## DESCRIPTION OF THE TASK
Go to the line holding "cond_1024: float32 [1, 128]" in the entries below and write out exactly every line down to and including the line holding "L0_xcond_lnq_b: float32 [128]".
START DATA SUPPLIED
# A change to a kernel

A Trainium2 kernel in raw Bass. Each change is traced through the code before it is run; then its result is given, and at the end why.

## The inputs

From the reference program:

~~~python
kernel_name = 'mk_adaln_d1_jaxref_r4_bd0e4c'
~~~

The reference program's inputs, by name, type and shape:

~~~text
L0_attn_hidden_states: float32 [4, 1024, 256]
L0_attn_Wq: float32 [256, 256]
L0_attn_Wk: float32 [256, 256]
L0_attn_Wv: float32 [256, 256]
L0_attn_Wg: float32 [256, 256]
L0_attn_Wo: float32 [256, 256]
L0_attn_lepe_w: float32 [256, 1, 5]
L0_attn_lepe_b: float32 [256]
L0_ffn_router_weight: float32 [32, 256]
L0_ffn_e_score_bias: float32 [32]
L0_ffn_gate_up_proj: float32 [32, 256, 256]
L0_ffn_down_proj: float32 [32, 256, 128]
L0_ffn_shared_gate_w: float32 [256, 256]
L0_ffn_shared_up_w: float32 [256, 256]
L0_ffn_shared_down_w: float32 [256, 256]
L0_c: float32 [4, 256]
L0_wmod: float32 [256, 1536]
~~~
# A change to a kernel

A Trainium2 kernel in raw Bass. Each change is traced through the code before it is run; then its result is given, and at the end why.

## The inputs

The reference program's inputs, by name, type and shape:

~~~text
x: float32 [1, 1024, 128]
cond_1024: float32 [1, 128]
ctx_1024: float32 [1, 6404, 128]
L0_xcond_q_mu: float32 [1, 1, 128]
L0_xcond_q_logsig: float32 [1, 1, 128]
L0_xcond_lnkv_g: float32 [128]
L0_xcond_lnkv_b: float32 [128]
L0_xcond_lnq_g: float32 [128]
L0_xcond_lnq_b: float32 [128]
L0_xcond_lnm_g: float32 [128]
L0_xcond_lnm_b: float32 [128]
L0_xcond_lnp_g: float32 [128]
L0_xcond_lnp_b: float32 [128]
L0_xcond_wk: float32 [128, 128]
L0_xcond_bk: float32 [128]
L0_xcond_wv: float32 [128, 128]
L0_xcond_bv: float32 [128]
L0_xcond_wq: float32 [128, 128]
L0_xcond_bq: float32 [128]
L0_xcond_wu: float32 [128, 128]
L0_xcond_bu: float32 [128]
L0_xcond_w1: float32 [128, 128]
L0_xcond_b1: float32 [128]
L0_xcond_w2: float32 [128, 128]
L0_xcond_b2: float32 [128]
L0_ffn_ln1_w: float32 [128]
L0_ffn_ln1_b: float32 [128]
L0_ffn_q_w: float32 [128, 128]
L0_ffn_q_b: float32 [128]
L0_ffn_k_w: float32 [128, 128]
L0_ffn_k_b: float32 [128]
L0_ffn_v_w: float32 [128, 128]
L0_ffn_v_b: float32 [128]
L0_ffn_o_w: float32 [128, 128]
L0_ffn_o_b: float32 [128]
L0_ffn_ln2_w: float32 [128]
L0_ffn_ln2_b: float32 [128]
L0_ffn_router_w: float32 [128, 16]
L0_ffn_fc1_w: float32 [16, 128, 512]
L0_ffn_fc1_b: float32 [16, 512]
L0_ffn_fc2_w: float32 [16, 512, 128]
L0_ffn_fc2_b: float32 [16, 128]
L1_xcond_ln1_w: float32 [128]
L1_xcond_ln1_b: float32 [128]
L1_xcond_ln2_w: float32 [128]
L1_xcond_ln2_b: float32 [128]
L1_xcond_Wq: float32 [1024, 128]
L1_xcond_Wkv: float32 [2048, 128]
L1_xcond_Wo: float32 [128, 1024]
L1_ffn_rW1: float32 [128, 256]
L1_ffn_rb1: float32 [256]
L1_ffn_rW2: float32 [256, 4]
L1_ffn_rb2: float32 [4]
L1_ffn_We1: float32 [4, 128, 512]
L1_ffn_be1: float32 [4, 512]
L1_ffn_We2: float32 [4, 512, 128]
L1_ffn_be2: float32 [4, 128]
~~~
END DATA SUPPLIED
## TASK RESULT
cond_1024: float32 [1, 128]
ctx_1024: float32 [1, 6404, 128]
L0_xcond_q_mu: float32 [1, 1, 128]
L0_xcond_q_logsig: float32 [1, 1, 128]
L0_xcond_lnkv_g: float32 [128]
L0_xcond_lnkv_b: float32 [128]
L0_xcond_lnq_g: float32 [128]
L0_xcond_lnq_b: float32 [128]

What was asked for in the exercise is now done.